In any event, as an alternative holding, we reject his claim on the merits. The record did not show that the radio run transmitted the identity of the caller, and thus, for purposes of a reasonable suspicion analysis, the tip was anonymous (see People v Brown, 172 AD3d 41, 42 [1st Dept 2019], lv denied 33 NY3d 1067 [2019]). Although the description of a Black man wearing a white t-shirt involved in a dispute with a gun in the lobby of a specified building was generic, the officer observed defendant—a Black man wearing a light colored t-shirt—"right by the entrance to the building" reported in the call, two minutes after the transmission, and he was the only person at the location who matched the radioed description. This provided the officers with a founded suspicion that criminal activity was afoot (see generally People v De Bour, 40 NY2d 210, 223 [1976]). That founded suspicion was elevated to reasonable suspicion when the officer, approaching in a marked vehicle, observed defendant walking quickly toward a black vehicle that was moving slowly through the crosswalk. Defendant entered the front passenger seat of the car, which quickly drove away before defendant closed the car door. This "unusual" behavior drew the officer's attention to defendant, and in conjunction with the radioed information, provided the officer with reasonable suspicion that defendant was involved in a crime (see People v Williams, 146 AD3d 410, 411 [1st Dept 2017], lv denied 29 NY3d 954 [2017]; People v Curtis, 29 AD3d 316, 317 [1st Dept 2006], lv denied 7 NY3d 866 [2006]).

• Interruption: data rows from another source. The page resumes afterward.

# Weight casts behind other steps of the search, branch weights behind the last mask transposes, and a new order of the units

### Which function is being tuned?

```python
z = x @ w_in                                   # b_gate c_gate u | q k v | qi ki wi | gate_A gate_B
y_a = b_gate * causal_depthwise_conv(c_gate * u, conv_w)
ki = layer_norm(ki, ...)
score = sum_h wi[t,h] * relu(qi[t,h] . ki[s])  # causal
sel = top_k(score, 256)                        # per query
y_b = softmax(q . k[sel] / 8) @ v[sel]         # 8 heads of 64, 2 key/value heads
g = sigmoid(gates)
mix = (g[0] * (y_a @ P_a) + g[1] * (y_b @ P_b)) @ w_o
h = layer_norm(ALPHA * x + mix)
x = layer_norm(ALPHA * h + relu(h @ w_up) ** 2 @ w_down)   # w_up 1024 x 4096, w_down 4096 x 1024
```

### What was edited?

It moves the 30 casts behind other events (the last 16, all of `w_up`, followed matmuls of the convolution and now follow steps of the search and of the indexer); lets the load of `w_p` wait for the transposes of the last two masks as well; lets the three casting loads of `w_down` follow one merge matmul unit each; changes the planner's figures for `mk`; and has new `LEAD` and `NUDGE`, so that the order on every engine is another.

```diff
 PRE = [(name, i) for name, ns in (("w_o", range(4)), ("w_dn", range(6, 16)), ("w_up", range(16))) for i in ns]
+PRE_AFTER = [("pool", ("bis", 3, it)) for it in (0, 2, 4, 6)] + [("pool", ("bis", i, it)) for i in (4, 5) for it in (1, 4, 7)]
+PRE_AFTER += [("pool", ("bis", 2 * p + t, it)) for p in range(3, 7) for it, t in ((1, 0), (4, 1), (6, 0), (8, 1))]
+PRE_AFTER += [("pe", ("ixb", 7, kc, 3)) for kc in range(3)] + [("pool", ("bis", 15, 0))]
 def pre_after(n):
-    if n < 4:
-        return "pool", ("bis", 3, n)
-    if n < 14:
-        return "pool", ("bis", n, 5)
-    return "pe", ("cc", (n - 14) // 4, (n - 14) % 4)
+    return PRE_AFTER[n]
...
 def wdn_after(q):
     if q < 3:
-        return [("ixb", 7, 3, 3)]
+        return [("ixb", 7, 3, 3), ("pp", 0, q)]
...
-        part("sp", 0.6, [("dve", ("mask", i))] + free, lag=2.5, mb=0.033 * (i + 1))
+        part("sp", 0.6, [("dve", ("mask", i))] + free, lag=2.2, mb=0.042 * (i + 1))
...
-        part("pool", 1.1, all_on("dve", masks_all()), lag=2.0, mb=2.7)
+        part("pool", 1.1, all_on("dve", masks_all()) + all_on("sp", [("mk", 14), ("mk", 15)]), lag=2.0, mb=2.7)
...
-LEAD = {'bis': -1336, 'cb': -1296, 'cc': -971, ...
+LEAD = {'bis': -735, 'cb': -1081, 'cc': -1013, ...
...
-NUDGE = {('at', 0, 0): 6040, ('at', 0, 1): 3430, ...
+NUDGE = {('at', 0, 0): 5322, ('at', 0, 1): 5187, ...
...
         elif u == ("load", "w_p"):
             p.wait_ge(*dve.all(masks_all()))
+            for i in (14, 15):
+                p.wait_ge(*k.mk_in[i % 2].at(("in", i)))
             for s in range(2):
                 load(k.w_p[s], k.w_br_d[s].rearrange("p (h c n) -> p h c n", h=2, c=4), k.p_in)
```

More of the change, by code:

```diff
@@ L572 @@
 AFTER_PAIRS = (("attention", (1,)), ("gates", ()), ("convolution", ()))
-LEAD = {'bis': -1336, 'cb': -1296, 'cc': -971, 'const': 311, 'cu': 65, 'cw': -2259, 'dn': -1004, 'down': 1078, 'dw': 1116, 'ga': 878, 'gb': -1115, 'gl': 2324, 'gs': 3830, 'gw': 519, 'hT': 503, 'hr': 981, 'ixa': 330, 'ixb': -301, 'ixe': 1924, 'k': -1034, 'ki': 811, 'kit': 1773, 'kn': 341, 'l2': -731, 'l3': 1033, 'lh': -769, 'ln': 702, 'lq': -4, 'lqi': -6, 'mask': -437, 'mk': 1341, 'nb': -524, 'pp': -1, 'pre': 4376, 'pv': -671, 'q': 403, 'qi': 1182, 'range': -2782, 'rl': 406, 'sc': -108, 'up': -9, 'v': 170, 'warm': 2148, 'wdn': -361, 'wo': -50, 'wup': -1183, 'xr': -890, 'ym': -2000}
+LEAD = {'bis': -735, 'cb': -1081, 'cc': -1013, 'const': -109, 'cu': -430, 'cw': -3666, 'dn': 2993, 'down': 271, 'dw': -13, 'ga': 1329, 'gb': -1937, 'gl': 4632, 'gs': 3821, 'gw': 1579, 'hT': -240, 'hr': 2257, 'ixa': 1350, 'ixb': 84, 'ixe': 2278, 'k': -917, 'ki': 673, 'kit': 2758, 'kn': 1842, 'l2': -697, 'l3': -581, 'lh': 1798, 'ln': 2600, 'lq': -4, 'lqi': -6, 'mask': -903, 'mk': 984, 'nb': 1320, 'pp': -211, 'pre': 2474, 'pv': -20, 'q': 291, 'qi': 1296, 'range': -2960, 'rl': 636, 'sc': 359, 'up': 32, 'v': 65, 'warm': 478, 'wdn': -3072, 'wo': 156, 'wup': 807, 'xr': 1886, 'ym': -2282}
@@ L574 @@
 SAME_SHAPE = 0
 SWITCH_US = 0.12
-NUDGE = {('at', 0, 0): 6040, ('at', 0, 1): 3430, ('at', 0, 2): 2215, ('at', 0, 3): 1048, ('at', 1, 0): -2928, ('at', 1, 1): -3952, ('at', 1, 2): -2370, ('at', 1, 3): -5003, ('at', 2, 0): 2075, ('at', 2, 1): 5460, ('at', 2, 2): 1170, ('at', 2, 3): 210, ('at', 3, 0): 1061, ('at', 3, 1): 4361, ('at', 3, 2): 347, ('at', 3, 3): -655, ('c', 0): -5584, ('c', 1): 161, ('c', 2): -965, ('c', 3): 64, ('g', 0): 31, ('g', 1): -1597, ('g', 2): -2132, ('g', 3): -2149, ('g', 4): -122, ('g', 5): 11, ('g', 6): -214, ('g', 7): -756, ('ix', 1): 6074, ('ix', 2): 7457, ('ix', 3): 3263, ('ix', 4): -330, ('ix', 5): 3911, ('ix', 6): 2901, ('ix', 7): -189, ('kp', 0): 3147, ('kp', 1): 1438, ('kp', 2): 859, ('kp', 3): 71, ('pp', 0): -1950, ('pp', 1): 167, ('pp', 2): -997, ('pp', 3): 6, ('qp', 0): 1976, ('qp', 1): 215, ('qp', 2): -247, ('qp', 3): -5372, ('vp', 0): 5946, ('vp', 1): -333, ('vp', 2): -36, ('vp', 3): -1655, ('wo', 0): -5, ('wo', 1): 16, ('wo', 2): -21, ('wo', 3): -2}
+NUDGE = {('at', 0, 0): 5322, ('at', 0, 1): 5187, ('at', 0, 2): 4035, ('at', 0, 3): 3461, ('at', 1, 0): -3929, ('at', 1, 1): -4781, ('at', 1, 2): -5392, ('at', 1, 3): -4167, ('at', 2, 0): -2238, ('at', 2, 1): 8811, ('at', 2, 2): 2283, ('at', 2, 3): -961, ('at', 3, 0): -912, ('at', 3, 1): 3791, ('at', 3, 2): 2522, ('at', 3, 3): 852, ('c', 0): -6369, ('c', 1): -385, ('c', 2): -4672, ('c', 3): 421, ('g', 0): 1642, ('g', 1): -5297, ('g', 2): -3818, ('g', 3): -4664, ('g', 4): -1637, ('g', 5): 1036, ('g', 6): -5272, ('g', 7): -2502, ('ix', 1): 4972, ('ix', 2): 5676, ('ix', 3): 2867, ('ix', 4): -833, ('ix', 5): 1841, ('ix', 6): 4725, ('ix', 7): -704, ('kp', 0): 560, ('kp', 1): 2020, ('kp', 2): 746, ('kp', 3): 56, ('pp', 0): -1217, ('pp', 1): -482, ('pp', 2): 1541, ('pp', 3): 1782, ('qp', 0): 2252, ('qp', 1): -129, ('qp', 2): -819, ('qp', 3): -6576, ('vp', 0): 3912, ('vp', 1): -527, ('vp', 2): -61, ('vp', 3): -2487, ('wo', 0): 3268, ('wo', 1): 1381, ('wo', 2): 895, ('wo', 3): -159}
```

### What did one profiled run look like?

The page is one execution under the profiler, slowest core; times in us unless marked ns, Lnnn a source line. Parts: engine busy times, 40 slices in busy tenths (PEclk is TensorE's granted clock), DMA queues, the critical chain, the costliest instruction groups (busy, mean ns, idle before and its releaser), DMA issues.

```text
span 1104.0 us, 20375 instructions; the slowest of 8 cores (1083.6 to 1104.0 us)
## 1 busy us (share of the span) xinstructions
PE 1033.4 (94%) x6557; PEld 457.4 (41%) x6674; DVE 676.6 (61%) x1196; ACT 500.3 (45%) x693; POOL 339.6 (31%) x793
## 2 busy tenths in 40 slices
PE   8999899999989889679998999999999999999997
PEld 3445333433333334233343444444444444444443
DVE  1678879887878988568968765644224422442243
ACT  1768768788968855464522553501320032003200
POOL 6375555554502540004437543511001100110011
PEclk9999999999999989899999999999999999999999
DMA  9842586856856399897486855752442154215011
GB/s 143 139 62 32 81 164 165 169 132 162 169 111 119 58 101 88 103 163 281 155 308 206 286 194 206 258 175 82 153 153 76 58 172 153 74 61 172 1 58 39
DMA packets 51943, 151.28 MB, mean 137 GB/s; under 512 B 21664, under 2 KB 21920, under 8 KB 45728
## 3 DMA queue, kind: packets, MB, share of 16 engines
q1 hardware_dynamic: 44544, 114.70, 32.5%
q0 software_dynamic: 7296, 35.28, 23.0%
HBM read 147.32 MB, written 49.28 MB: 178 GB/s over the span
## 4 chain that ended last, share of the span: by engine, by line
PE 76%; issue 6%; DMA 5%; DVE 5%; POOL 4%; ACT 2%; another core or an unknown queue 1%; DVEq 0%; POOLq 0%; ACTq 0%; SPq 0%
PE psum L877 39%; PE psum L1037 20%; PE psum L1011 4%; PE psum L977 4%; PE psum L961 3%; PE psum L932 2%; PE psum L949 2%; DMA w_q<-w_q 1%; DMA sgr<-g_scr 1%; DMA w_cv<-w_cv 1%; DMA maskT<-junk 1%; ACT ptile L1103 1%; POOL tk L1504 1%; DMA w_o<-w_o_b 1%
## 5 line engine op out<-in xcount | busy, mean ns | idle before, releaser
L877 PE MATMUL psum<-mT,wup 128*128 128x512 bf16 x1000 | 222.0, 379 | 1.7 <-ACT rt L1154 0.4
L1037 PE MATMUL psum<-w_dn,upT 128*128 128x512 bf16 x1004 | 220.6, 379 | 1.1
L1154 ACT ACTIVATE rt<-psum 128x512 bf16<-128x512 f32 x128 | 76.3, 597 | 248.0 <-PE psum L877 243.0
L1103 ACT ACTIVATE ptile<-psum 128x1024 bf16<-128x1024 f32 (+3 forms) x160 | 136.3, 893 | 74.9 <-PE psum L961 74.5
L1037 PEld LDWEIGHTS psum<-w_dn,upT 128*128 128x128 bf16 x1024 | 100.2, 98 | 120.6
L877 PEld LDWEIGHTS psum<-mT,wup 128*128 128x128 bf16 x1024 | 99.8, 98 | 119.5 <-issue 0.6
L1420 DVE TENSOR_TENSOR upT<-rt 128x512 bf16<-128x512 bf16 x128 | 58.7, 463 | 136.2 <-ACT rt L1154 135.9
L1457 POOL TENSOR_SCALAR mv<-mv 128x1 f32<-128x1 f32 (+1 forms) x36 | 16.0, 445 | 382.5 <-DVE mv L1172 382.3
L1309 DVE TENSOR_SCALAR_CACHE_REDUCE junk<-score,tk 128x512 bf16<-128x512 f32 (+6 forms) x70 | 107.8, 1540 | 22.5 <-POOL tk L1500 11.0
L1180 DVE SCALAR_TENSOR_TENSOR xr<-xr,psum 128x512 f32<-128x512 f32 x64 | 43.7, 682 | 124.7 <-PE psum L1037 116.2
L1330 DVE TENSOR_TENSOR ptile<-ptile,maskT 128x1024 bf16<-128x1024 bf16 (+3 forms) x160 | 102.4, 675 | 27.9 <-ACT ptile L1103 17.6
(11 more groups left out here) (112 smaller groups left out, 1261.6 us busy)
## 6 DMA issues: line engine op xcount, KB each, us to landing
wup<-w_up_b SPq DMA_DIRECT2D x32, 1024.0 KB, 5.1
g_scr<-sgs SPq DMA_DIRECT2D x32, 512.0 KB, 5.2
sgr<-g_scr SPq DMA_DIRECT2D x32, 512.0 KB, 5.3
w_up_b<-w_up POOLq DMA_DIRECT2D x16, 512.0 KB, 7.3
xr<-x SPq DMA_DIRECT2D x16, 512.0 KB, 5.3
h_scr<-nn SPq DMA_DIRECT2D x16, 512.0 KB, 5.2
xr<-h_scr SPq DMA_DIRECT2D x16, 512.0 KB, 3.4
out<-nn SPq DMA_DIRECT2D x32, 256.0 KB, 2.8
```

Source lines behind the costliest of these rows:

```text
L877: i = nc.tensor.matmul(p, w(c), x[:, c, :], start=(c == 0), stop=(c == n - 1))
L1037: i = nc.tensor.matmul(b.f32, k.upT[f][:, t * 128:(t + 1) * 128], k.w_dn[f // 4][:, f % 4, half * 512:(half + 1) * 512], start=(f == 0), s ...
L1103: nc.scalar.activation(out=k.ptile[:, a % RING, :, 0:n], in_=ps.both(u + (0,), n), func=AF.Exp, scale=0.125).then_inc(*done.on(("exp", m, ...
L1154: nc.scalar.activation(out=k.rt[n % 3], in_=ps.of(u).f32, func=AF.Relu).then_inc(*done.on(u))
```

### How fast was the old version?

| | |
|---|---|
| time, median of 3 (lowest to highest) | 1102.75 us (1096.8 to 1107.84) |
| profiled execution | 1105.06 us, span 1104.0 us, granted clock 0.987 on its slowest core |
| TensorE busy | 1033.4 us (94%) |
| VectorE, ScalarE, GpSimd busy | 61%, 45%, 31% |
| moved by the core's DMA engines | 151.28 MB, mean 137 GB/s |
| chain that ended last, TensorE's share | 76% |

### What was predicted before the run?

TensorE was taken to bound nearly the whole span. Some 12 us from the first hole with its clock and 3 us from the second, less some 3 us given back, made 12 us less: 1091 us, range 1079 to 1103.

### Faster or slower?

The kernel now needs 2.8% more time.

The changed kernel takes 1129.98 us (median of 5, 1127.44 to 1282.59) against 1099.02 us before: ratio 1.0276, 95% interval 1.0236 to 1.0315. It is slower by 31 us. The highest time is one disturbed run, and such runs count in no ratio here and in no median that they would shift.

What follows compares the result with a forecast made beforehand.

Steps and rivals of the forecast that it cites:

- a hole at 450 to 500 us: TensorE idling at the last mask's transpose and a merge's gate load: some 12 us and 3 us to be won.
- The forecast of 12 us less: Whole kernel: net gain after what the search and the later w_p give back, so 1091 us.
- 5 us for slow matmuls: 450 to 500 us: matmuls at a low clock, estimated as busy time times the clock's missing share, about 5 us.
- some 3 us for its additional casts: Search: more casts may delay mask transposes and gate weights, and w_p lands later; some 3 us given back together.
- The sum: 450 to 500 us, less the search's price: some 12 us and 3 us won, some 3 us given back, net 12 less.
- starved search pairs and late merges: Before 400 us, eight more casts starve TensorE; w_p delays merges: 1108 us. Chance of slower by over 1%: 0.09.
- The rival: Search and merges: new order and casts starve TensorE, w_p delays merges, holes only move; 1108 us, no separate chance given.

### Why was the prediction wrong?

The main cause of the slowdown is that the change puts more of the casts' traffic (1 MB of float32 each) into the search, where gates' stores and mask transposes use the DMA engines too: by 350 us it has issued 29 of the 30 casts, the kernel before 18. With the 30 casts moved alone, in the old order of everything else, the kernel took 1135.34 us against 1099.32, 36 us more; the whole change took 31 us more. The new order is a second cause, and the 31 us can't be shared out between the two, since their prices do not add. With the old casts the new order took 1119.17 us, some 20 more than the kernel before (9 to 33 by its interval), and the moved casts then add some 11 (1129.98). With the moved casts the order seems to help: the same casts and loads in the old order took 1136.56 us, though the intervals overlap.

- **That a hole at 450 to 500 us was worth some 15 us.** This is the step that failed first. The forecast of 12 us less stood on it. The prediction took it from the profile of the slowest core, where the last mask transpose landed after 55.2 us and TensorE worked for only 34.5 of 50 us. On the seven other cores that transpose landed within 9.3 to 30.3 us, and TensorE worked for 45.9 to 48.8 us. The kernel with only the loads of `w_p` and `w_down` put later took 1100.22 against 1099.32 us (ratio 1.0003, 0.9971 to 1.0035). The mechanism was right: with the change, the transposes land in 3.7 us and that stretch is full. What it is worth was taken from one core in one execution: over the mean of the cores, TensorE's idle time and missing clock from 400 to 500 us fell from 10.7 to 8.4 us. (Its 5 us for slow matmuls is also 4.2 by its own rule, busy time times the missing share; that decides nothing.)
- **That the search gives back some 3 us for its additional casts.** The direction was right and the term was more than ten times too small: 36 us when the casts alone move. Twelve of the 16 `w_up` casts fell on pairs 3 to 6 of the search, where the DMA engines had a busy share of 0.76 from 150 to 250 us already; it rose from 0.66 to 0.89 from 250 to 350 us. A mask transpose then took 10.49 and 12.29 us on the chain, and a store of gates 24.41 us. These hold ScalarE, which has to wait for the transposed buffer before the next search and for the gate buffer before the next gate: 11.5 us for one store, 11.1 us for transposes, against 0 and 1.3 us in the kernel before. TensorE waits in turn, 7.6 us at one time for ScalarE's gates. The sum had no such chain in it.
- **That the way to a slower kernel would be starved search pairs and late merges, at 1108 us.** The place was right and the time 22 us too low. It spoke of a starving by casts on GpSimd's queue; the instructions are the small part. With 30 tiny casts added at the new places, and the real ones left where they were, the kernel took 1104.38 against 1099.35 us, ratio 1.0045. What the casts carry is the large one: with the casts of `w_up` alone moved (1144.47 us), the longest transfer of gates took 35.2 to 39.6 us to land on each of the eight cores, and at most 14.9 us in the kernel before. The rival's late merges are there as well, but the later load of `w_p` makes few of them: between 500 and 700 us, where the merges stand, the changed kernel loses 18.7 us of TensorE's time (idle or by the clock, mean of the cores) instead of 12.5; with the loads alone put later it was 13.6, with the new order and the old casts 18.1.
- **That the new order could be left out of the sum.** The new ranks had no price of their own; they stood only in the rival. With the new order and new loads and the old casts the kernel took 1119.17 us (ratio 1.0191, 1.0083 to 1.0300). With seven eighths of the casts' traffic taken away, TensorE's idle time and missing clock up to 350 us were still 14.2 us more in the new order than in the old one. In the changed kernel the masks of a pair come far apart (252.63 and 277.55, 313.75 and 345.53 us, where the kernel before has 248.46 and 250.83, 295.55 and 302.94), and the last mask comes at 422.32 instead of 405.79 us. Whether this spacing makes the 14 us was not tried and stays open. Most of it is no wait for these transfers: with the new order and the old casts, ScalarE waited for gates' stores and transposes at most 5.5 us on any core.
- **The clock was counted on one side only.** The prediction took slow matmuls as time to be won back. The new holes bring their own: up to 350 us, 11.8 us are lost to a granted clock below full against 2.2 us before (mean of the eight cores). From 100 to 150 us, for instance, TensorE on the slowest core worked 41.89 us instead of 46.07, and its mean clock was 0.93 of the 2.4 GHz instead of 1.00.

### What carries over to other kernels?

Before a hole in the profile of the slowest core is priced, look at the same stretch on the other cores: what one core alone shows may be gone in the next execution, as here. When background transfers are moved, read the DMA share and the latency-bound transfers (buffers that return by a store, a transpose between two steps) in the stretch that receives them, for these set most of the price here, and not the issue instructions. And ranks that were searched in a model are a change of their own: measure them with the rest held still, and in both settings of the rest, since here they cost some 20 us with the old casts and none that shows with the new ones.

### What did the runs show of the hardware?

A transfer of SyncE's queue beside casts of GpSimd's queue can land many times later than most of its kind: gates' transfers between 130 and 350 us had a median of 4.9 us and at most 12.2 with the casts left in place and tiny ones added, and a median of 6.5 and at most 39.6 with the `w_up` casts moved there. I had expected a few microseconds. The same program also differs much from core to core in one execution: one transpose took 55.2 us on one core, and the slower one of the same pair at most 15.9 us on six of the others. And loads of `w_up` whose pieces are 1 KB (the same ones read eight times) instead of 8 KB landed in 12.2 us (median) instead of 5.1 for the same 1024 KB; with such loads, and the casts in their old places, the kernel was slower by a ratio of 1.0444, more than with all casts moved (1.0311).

Defendant's challenges to counts 2, 3, and 4 of the indictment, based on the failure of the indictment to allege that the firearm was operable, are moot because he was not convicted of those counts (see People v Johnson, 242 AD3d 588, 589 [1st Dept 2025]; People v Watts, 234 AD3d 620, 621 [1st Dept 2025], lv denied 43 NY3d 1059 [2025]). In any event, his claims are non-jurisdictional and were waived by his guilty plea (see People v Iannone, 45 NY2d 589, 600 [1978]; People v Tammaro, 155 AD3d 473, 475 [1st Dept 2017], lv denied 30 NY3d 1109 [2018]). The indictment was not jurisdictionally defective for omitting the material element of operability. Although the text of Penal Law §§ 265.03 (1) (b), 265.03 (3), and 265.02 (3) are silent regarding operability, it is well established that by citing the name of the statute, the People alleged all of the statutory elements, even those that are the product of a "judicial gloss" (see People v Smith, 237 AD3d 590, 590-591 [1st Dept 2025], lv denied 43 NY3d 1048 [2025]; People v Daniels, 224 AD3d 554 [1st Dept 2024], lv denied 41 NY3d 982 [2024]; People v Luis R., 220 AD3d 549, 549-550 [1st Dept 2023], lv denied 42 NY3d 1080 [2025]). Count 4 of the indictment, charging possession of a large capacity ammunition feeding device, is not jurisdictionally defective for failing to allege the proviso, contained in Penal Law § 265.02 (8) at the time of defendant's crime but since removed, permitting possession if that person lawfully possessed the device before January 15, 2013, and met other conditions, as such information was uniquely within defendant's knowledge such that affirmatively proving it would require the People to go to "intolerable lengths" (see People v Davis, 13 NY3d 17, 32 [2009]). Concur—Kennedy, J.P., Scarpulla, Gesmer, Mendez, Hagler, JJ.